### Items from a data source
-.-.-
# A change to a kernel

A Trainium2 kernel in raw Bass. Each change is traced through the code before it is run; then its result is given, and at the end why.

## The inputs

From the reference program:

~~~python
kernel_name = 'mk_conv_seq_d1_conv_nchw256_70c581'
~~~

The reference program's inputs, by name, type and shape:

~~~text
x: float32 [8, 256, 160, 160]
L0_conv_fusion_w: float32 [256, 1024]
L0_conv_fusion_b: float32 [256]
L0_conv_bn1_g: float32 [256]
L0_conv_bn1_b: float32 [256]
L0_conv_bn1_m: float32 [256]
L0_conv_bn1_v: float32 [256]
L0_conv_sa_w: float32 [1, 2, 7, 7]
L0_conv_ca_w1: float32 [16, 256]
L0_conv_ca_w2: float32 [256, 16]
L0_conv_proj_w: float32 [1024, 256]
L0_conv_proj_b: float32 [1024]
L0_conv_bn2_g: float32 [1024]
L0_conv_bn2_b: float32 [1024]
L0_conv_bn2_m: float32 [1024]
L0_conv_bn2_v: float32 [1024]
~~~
-.-.-
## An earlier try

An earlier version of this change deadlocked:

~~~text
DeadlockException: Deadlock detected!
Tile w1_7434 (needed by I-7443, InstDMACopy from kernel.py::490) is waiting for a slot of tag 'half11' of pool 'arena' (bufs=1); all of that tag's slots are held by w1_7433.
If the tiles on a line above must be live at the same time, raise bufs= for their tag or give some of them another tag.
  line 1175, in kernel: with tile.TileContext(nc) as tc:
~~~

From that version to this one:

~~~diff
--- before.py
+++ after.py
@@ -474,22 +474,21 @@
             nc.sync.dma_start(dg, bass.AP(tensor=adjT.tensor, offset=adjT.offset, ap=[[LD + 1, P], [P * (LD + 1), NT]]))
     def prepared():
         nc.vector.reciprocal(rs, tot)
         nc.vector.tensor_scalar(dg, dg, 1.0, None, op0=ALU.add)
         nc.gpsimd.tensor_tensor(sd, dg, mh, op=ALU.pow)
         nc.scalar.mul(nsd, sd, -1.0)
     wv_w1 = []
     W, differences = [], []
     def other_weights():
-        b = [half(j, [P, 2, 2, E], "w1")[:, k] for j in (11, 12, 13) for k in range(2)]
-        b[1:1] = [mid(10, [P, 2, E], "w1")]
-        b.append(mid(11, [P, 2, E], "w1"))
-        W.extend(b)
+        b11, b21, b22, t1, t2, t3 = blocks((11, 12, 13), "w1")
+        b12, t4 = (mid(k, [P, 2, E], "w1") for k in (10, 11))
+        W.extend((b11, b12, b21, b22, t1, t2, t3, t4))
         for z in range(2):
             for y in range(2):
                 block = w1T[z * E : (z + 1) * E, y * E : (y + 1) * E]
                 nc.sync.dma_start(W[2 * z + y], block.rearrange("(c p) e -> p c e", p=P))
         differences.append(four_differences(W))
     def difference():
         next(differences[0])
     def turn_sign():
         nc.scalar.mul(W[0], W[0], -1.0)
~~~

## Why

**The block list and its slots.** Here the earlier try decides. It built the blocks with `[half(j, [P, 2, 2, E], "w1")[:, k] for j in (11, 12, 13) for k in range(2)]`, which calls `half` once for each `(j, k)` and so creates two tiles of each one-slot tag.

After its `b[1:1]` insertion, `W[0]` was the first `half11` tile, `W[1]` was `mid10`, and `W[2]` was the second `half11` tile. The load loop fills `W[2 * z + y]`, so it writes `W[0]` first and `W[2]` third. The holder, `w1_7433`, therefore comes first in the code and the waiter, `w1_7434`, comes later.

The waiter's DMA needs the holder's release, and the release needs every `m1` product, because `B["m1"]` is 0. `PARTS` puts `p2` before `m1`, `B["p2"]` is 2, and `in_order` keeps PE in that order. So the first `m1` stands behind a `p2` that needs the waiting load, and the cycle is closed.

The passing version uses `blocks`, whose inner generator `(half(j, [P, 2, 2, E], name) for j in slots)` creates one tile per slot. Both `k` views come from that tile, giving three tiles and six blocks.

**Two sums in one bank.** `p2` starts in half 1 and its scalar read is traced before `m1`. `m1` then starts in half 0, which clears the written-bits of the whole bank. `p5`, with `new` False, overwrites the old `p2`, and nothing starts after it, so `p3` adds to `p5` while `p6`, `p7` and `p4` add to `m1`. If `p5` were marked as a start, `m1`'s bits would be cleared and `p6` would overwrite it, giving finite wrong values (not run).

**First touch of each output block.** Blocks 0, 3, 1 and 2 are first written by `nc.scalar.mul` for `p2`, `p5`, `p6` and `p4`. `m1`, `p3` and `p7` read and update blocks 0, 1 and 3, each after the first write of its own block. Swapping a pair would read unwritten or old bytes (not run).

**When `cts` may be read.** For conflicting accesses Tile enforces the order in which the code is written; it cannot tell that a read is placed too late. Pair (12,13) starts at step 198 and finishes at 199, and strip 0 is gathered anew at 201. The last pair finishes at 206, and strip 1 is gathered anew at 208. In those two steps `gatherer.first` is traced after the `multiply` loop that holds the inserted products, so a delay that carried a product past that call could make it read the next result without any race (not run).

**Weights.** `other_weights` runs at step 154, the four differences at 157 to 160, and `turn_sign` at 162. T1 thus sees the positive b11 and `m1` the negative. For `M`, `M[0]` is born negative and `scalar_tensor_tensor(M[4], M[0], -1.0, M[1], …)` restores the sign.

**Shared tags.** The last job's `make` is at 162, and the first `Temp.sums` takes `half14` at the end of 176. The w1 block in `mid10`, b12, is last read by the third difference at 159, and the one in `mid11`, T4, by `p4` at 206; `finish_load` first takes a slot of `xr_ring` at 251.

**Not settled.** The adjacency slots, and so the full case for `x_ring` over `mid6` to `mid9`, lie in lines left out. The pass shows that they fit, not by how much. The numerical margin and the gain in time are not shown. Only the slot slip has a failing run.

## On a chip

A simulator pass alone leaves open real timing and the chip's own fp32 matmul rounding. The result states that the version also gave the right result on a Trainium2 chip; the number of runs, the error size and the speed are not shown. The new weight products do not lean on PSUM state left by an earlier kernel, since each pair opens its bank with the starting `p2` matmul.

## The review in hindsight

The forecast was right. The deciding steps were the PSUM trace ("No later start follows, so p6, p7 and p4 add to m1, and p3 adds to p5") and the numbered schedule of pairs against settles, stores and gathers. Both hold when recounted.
-.-.-
### Exercise details
Reproduce only the lines above, starting at the line with "restores the sign." and ending at the line with "## The review in hindsight", exactly as written.

### Answer space
**Weights.** `other_weights` runs at step 154, the four differences at 157 to 160, and `turn_sign` at 162. T1 thus sees the positive b11 and `m1` the negative. For `M`, `M[0]` is born negative and `scalar_tensor_tensor(M[4], M[0], -1.0, M[1], …)` restores the sign.

**Shared tags.** The last job's `make` is at 162, and the first `Temp.sums` takes `half14` at the end of 176. The w1 block in `mid10`, b12, is last read by the third difference at 159, and the one in `mid11`, T4, by `p4` at 206; `finish_load` first takes a slot of `xr_ring` at 251.

**Not settled.** The adjacency slots, and so the full case for `x_ring` over `mid6` to `mid9`, lie in lines left out. The pass shows that they fit, not by how much. The numerical margin and the gain in time are not shown. Only the slot slip has a failing run.

## On a chip

A simulator pass alone leaves open real timing and the chip's own fp32 matmul rounding. The result states that the version also gave the right result on a Trainium2 chip; the number of runs, the error size and the speed are not shown. The new weight products do not lean on PSUM state left by an earlier kernel, since each pair opens its bank with the starting `p2` matmul.

## The review in hindsight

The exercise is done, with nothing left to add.